Quelles difficultés dans la modification de la gouvernance et le développement de l’autonomie as-tu observées ? Pour les enseignants, l’équipe de direction, l’institution ?
Ce qui me vient en premier à l’esprit c’est le manque de confiance en soi.
Sortir du cadre rassurant de l’obligatoire c’est s’approprier un nouvel espace et s’exposer à la critique parce qu’on avance en tâtonnant et en expérimentant.
La deuxième difficulté, c’est le manque de temps de concertation. L’apparition des IMP n’a pas tout résolu. Reconnaître le temps de concertation reste difficile. Ces IMP ne sont pas là “en plus” mais “à la place de”. Les enveloppes globales n’ont pas augmenté. Les porteurs de projets les plus dynamiques terminent souvent l’année scolaire à bout de forces.

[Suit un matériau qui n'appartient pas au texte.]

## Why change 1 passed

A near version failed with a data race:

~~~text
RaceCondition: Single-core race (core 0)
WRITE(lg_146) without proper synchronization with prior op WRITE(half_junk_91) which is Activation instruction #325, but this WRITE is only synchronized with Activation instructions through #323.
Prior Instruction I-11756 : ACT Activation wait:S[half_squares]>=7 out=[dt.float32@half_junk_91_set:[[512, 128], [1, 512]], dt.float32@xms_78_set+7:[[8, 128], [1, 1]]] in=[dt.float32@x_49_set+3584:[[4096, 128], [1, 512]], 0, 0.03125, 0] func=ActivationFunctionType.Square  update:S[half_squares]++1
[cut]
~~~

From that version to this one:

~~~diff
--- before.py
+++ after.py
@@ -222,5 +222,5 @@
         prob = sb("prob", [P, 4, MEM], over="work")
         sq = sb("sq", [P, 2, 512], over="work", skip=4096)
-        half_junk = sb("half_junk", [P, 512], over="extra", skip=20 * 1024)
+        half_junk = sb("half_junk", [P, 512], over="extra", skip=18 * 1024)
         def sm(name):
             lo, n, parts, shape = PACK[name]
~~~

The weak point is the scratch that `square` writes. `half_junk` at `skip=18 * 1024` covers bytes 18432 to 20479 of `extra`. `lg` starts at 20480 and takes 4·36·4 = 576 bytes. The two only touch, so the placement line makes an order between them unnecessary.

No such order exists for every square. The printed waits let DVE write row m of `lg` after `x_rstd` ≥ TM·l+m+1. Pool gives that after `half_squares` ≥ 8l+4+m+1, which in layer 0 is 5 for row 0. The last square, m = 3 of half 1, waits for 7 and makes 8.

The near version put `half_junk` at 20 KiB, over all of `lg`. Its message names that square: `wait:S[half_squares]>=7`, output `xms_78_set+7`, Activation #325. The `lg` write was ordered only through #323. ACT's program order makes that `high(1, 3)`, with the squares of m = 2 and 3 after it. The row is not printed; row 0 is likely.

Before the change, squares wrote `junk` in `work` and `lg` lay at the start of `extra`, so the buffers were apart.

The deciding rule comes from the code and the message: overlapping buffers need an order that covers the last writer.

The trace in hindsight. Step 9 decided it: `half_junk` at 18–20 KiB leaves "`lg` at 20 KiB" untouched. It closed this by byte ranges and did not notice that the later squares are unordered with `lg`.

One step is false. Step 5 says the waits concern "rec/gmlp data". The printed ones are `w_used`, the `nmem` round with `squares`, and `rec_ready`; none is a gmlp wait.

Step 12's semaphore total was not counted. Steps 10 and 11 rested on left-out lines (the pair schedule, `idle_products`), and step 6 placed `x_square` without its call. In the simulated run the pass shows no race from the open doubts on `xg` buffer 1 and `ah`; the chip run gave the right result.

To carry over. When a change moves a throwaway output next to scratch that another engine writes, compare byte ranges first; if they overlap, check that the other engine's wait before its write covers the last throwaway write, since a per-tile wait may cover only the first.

Le manque de visibilité est également un frein. Les démarches de ce type demandent beaucoup d’investissement. Sans certitudes de pouvoir poursuivre sur plusieurs années, certains hésitent à s’engager sans même parler de la stabilité des équipes.
Ce mode de pilotage oblige à choisir et peut donner parfois le sentiment que l’on oppose les matières les unes aux autres.
Enfin, l’institution doit faire évoluer ce qu’on appelle le dialogue de gestion afin qu’il devienne un vrai moment de négociation. Le dialogue doit permettre de faire évoluer, au-delà de l’autonomie règlementaire, la dotation horaire en fonction des projets à mettre en œuvre pour les besoins identifiés des élèves.
La dotation horaire doit être attribuée en fonction des besoins locaux.
Quels effets de ce pilotage mesures-tu sur la réussite des élèves ?
Il est difficile de mesurer les effets d’une telle démarche. En premier lieu parce que l’établissement que je dirige est marqué par une forte hétérogénéité du public et que ce qui va convenir à certains ne conviendra pas de la même manière aux autres. Ensuite parce que parler de réussite des élèves c’est souvent parler de performance et donc d’indicateurs (réussite au DNB, taux d’orientation vers le lycée). Or, il faut considérer la globalité : à côté des performances des élèves, les effets sur le climat scolaire sont, à mes yeux, presque plus importants.
Les établissements qui sont dans des démarches de projet se portent souvent mieux que les autres.
La réussite des élèves passe par ce préalable, au collège Berthelot comme ailleurs.